4.7 The Digital Divide

While the internet is a global network, access is not distributed equally. The Digital Divide refers to differing access to computing devices and the Internet, based on socioeconomic, geographic, or demographic characteristics.

Factors: Cost of infrastructure, government censorship, remote geography, and digital literacy.
Impact: Groups without access have lower educational and economic opportunities, widening the gap between developed and developing areas.

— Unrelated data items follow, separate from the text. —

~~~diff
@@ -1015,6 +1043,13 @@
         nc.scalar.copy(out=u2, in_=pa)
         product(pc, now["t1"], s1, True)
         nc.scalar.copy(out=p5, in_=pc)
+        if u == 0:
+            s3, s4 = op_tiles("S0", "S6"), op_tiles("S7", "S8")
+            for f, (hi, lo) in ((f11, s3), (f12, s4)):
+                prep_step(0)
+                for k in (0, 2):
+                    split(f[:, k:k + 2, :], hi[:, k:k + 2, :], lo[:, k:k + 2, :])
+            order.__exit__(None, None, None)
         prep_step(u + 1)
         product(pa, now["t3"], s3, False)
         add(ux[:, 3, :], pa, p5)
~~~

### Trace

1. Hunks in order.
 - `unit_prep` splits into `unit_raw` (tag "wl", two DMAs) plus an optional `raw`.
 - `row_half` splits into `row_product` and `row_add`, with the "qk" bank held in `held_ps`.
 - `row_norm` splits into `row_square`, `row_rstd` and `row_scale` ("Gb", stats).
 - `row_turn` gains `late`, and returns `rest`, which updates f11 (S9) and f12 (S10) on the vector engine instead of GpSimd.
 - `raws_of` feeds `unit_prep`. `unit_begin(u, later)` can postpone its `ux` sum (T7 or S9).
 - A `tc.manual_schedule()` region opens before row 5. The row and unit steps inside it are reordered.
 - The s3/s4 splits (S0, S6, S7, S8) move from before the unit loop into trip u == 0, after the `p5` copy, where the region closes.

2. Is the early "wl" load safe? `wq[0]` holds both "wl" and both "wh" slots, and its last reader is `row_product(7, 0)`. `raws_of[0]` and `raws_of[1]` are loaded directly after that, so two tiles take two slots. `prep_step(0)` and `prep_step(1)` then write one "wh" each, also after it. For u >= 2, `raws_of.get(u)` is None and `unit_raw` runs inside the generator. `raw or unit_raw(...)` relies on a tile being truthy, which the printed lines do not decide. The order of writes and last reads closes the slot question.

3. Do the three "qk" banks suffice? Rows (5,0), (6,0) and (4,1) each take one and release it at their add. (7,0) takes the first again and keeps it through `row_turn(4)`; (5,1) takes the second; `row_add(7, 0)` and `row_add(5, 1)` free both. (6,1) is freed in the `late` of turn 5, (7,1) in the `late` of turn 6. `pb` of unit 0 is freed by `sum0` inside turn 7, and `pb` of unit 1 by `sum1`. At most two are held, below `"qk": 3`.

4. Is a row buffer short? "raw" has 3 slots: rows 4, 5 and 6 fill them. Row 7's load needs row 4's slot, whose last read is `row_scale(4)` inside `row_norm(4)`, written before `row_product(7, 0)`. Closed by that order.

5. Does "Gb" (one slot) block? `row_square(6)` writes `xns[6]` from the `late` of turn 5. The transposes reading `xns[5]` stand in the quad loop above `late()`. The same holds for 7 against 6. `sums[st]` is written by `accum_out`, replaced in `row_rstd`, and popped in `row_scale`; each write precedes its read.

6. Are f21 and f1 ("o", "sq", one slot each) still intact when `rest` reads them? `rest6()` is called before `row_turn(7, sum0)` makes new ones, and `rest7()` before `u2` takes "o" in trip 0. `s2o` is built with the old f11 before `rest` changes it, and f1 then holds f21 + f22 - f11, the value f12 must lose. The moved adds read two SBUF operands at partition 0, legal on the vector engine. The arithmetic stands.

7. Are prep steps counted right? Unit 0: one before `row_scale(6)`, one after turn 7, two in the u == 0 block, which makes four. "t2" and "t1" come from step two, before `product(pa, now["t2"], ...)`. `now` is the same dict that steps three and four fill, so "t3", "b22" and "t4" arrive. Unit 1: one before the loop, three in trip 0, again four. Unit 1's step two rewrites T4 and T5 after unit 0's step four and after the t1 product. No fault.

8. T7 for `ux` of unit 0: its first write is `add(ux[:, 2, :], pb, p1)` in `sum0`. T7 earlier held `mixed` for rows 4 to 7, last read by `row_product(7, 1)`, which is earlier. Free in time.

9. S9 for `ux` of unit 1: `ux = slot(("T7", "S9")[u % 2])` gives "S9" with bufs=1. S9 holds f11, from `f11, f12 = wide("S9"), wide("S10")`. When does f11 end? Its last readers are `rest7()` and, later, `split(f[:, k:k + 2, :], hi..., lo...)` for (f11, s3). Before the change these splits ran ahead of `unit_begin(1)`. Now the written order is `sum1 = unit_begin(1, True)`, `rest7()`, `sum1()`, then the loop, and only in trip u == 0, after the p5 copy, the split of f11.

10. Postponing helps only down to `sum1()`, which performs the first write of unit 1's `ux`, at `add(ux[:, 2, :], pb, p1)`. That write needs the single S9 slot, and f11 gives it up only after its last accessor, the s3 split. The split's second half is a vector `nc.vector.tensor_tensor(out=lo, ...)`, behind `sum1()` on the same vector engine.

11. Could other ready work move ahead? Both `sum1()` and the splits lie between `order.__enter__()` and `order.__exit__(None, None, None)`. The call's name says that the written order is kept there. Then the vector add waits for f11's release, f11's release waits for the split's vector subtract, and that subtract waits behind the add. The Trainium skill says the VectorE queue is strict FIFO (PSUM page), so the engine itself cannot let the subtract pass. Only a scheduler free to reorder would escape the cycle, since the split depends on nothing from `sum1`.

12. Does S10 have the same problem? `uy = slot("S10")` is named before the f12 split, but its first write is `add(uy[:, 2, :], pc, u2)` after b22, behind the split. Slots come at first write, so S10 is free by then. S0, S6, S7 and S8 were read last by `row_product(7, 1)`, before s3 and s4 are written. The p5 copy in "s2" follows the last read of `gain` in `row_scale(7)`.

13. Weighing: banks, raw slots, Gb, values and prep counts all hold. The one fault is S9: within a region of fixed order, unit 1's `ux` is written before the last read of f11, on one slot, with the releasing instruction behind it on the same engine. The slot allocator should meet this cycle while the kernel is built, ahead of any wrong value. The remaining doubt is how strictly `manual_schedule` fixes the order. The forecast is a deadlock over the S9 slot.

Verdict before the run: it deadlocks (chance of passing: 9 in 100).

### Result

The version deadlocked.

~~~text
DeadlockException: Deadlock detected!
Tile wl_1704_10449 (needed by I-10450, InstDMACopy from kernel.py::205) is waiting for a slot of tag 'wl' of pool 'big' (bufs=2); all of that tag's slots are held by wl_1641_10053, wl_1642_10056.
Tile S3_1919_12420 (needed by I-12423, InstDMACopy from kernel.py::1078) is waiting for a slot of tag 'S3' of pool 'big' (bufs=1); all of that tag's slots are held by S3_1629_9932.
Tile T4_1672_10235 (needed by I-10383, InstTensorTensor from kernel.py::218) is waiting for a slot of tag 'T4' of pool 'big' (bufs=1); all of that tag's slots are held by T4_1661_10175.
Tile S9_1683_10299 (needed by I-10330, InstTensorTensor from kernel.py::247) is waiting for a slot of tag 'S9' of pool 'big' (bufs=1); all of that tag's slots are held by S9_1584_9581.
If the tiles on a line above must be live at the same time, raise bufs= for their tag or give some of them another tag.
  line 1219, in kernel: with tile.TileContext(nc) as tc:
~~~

Summary of Common Mistakes

Confusing WWW and Internet:
- Mistake: Thinking they are synonyms.
- Correction: The Internet is the tracks; the WWW is the train running on them. You can use the internet (Email, Skype, Online Gaming) without using the Web (HTTP).
Latency vs. Bandwidth:
- Mistake: Thinking they both just mean "speed."
- Correction: Bandwidth is the width of the pipe (how much data can happen at once). Latency is the length of the pipe (how long it takes a single bit to get there). High bandwidth doesn't guarantee low latency.
Speedup Calculation:
- Mistake: Assuming adding more processors always results in perfect speedup (e.g., 2 processors = 2x speed).
- Correction: There is always overhead (communication time) and sequential parts that limit efficiency. The speedup is never perfectly linear indefinitely.
Routing Knowledge:
- Mistake: Thinking routers know the whole path to the destination.
- Correction: Routers only know their direct neighbors. They pass the "hot potato" to the neighbor they think is closest to the destination.